**What this task involves:**
Reproduce the data in its entirety, exactly as supplied.

Records from a collection:
Content starts
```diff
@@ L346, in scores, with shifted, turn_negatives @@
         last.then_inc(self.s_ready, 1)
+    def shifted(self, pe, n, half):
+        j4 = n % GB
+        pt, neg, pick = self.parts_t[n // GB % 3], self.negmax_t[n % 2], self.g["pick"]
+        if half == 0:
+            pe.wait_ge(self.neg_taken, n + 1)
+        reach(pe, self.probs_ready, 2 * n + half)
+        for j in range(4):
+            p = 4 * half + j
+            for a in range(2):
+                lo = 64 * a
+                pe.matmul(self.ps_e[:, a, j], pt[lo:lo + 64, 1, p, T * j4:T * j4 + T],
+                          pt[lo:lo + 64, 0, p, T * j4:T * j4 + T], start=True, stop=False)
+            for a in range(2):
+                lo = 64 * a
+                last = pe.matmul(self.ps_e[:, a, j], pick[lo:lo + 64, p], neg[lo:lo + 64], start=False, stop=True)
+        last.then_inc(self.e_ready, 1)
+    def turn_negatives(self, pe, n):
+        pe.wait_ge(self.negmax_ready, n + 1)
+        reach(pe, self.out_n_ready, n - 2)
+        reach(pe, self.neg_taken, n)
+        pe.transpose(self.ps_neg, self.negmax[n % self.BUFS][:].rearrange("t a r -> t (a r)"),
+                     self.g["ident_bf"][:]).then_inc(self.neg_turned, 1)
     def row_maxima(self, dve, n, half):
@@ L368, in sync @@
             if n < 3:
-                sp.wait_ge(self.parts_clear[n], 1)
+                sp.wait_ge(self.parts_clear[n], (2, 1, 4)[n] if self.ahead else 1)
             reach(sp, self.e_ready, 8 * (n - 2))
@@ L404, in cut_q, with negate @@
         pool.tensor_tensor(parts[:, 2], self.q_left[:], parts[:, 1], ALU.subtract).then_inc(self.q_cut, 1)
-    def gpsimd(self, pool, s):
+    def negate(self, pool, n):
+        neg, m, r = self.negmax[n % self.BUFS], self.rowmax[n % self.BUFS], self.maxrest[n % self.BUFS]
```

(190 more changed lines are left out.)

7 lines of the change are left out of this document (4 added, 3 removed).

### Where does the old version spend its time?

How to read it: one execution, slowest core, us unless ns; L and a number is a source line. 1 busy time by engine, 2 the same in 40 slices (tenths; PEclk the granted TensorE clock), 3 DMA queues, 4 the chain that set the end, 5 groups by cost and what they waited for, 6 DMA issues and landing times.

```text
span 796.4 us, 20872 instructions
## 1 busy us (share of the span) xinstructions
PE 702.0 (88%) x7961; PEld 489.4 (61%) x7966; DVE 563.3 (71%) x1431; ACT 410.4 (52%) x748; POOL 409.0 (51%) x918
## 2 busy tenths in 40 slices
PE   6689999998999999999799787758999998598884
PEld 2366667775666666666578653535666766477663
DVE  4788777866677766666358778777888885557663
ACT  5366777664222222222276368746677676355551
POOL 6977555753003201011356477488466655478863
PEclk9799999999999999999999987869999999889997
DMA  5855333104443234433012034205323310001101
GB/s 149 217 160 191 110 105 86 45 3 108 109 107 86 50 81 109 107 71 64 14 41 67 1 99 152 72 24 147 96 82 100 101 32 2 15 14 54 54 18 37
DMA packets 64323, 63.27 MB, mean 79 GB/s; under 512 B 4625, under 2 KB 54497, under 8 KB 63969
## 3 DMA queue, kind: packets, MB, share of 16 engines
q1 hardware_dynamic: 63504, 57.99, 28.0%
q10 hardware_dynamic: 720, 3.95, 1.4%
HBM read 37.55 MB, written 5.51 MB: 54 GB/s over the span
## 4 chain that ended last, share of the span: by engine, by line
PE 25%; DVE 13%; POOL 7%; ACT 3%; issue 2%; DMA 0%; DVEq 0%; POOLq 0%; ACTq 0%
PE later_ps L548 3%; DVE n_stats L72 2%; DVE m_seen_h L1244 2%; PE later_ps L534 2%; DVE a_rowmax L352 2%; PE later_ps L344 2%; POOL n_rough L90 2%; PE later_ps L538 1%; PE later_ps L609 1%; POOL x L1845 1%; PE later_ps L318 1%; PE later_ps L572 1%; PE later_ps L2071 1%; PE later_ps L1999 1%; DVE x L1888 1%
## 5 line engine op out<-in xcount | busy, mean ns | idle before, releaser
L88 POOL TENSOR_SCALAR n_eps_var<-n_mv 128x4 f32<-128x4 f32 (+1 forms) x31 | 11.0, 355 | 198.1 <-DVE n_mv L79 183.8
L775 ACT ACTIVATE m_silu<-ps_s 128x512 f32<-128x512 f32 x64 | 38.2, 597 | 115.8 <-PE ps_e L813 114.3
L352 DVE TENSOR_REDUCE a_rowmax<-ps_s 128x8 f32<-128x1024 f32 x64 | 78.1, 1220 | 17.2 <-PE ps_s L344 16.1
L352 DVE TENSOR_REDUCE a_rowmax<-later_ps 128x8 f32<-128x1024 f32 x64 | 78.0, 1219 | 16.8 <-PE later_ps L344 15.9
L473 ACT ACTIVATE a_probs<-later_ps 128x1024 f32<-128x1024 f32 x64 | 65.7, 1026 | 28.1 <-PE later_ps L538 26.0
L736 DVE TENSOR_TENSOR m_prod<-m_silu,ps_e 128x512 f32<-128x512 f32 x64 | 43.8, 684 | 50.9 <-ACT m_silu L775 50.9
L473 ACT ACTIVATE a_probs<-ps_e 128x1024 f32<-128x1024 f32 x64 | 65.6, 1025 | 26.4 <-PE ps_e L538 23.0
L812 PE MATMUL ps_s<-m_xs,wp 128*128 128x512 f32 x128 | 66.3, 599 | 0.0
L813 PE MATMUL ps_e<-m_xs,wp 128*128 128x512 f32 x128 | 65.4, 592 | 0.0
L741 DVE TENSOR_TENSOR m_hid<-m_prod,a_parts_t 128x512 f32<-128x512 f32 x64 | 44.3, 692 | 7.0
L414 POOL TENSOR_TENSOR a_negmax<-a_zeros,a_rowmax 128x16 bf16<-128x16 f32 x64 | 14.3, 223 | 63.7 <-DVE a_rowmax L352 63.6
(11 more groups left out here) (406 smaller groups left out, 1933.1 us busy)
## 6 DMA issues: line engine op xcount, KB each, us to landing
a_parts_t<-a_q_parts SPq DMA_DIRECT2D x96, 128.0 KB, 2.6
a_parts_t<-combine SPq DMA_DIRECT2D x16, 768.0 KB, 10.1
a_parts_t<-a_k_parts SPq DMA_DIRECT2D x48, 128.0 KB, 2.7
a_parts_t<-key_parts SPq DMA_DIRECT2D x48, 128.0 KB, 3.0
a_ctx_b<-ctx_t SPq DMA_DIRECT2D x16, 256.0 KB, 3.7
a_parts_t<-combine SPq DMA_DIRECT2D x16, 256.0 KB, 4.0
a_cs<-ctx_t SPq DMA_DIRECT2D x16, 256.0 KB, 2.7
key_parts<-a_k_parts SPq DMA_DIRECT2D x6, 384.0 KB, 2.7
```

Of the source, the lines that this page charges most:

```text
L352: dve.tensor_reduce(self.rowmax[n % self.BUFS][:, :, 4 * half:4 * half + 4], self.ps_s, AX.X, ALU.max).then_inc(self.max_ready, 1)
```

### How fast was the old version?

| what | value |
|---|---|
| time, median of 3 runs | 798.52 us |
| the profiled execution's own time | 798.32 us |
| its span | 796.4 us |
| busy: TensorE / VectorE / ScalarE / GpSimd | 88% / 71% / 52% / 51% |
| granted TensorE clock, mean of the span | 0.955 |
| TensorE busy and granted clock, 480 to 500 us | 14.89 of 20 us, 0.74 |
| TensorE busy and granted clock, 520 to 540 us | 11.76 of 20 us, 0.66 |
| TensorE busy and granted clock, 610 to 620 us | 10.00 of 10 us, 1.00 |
Content ends
**Solution to the problem:**
```diff
@@ L346, in scores, with shifted, turn_negatives @@
         last.then_inc(self.s_ready, 1)
+    def shifted(self, pe, n, half):
+        j4 = n % GB
+        pt, neg, pick = self.parts_t[n // GB % 3], self.negmax_t[n % 2], self.g["pick"]
+        if half == 0:
+            pe.wait_ge(self.neg_taken, n + 1)
+        reach(pe, self.probs_ready, 2 * n + half)
+        for j in range(4):
+            p = 4 * half + j
+            for a in range(2):
+                lo = 64 * a
+                pe.matmul(self.ps_e[:, a, j], pt[lo:lo + 64, 1, p, T * j4:T * j4 + T],
+                          pt[lo:lo + 64, 0, p, T * j4:T * j4 + T], start=True, stop=False)
+            for a in range(2):
+                lo = 64 * a
+                last = pe.matmul(self.ps_e[:, a, j], pick[lo:lo + 64, p], neg[lo:lo + 64], start=False, stop=True)
+        last.then_inc(self.e_ready, 1)
+    def turn_negatives(self, pe, n):
+        pe.wait_ge(self.negmax_ready, n + 1)
+        reach(pe, self.out_n_ready, n - 2)
+        reach(pe, self.neg_taken, n)
+        pe.transpose(self.ps_neg, self.negmax[n % self.BUFS][:].rearrange("t a r -> t (a r)"),
+                     self.g["ident_bf"][:]).then_inc(self.neg_turned, 1)
     def row_maxima(self, dve, n, half):
@@ L368, in sync @@
             if n < 3:
-                sp.wait_ge(self.parts_clear[n], 1)
+                sp.wait_ge(self.parts_clear[n], (2, 1, 4)[n] if self.ahead else 1)
             reach(sp, self.e_ready, 8 * (n - 2))
@@ L404, in cut_q, with negate @@
         pool.tensor_tensor(parts[:, 2], self.q_left[:], parts[:, 1], ALU.subtract).then_inc(self.q_cut, 1)
-    def gpsimd(self, pool, s):
+    def negate(self, pool, n):
+        neg, m, r = self.negmax[n % self.BUFS], self.rowmax[n % self.BUFS], self.maxrest[n % self.BUFS]
```

(190 more changed lines are left out.)

7 lines of the change are left out of this document (4 added, 3 removed).

### Where does the old version spend its time?

How to read it: one execution, slowest core, us unless ns; L and a number is a source line. 1 busy time by engine, 2 the same in 40 slices (tenths; PEclk the granted TensorE clock), 3 DMA queues, 4 the chain that set the end, 5 groups by cost and what they waited for, 6 DMA issues and landing times.

```text
span 796.4 us, 20872 instructions
## 1 busy us (share of the span) xinstructions
PE 702.0 (88%) x7961; PEld 489.4 (61%) x7966; DVE 563.3 (71%) x1431; ACT 410.4 (52%) x748; POOL 409.0 (51%) x918
## 2 busy tenths in 40 slices
PE   6689999998999999999799787758999998598884
PEld 2366667775666666666578653535666766477663
DVE  4788777866677766666358778777888885557663
ACT  5366777664222222222276368746677676355551
POOL 6977555753003201011356477488466655478863
PEclk9799999999999999999999987869999999889997
DMA  5855333104443234433012034205323310001101
GB/s 149 217 160 191 110 105 86 45 3 108 109 107 86 50 81 109 107 71 64 14 41 67 1 99 152 72 24 147 96 82 100 101 32 2 15 14 54 54 18 37
DMA packets 64323, 63.27 MB, mean 79 GB/s; under 512 B 4625, under 2 KB 54497, under 8 KB 63969
## 3 DMA queue, kind: packets, MB, share of 16 engines
q1 hardware_dynamic: 63504, 57.99, 28.0%
q10 hardware_dynamic: 720, 3.95, 1.4%
HBM read 37.55 MB, written 5.51 MB: 54 GB/s over the span
## 4 chain that ended last, share of the span: by engine, by line
PE 25%; DVE 13%; POOL 7%; ACT 3%; issue 2%; DMA 0%; DVEq 0%; POOLq 0%; ACTq 0%
PE later_ps L548 3%; DVE n_stats L72 2%; DVE m_seen_h L1244 2%; PE later_ps L534 2%; DVE a_rowmax L352 2%; PE later_ps L344 2%; POOL n_rough L90 2%; PE later_ps L538 1%; PE later_ps L609 1%; POOL x L1845 1%; PE later_ps L318 1%; PE later_ps L572 1%; PE later_ps L2071 1%; PE later_ps L1999 1%; DVE x L1888 1%
## 5 line engine op out<-in xcount | busy, mean ns | idle before, releaser
L88 POOL TENSOR_SCALAR n_eps_var<-n_mv 128x4 f32<-128x4 f32 (+1 forms) x31 | 11.0, 355 | 198.1 <-DVE n_mv L79 183.8
L775 ACT ACTIVATE m_silu<-ps_s 128x512 f32<-128x512 f32 x64 | 38.2, 597 | 115.8 <-PE ps_e L813 114.3
L352 DVE TENSOR_REDUCE a_rowmax<-ps_s 128x8 f32<-128x1024 f32 x64 | 78.1, 1220 | 17.2 <-PE ps_s L344 16.1
L352 DVE TENSOR_REDUCE a_rowmax<-later_ps 128x8 f32<-128x1024 f32 x64 | 78.0, 1219 | 16.8 <-PE later_ps L344 15.9
L473 ACT ACTIVATE a_probs<-later_ps 128x1024 f32<-128x1024 f32 x64 | 65.7, 1026 | 28.1 <-PE later_ps L538 26.0
L736 DVE TENSOR_TENSOR m_prod<-m_silu,ps_e 128x512 f32<-128x512 f32 x64 | 43.8, 684 | 50.9 <-ACT m_silu L775 50.9
L473 ACT ACTIVATE a_probs<-ps_e 128x1024 f32<-128x1024 f32 x64 | 65.6, 1025 | 26.4 <-PE ps_e L538 23.0
L812 PE MATMUL ps_s<-m_xs,wp 128*128 128x512 f32 x128 | 66.3, 599 | 0.0
L813 PE MATMUL ps_e<-m_xs,wp 128*128 128x512 f32 x128 | 65.4, 592 | 0.0
L741 DVE TENSOR_TENSOR m_hid<-m_prod,a_parts_t 128x512 f32<-128x512 f32 x64 | 44.3, 692 | 7.0
L414 POOL TENSOR_TENSOR a_negmax<-a_zeros,a_rowmax 128x16 bf16<-128x16 f32 x64 | 14.3, 223 | 63.7 <-DVE a_rowmax L352 63.6
(11 more groups left out here) (406 smaller groups left out, 1933.1 us busy)
## 6 DMA issues: line engine op xcount, KB each, us to landing
a_parts_t<-a_q_parts SPq DMA_DIRECT2D x96, 128.0 KB, 2.6
a_parts_t<-combine SPq DMA_DIRECT2D x16, 768.0 KB, 10.1
a_parts_t<-a_k_parts SPq DMA_DIRECT2D x48, 128.0 KB, 2.7
a_parts_t<-key_parts SPq DMA_DIRECT2D x48, 128.0 KB, 3.0
a_ctx_b<-ctx_t SPq DMA_DIRECT2D x16, 256.0 KB, 3.7
a_parts_t<-combine SPq DMA_DIRECT2D x16, 256.0 KB, 4.0
a_cs<-ctx_t SPq DMA_DIRECT2D x16, 256.0 KB, 2.7
key_parts<-a_k_parts SPq DMA_DIRECT2D x6, 384.0 KB, 2.7
```

Of the source, the lines that this page charges most:

```text
L352: dve.tensor_reduce(self.rowmax[n % self.BUFS][:, :, 4 * half:4 * half + 4], self.ps_s, AX.X, ALU.max).then_inc(self.max_ready, 1)
```

### How fast was the old version?

| what | value |
|---|---|
| time, median of 3 runs | 798.52 us |
| the profiled execution's own time | 798.32 us |
| its span | 796.4 us |
| busy: TensorE / VectorE / ScalarE / GpSimd | 88% / 71% / 52% / 51% |
| granted TensorE clock, mean of the span | 0.955 |
| TensorE busy and granted clock, 480 to 500 us | 14.89 of 20 us, 0.74 |
| TensorE busy and granted clock, 520 to 540 us | 11.76 of 20 us, 0.66 |
| TensorE busy and granted clock, 610 to 620 us | 10.00 of 10 us, 1.00 |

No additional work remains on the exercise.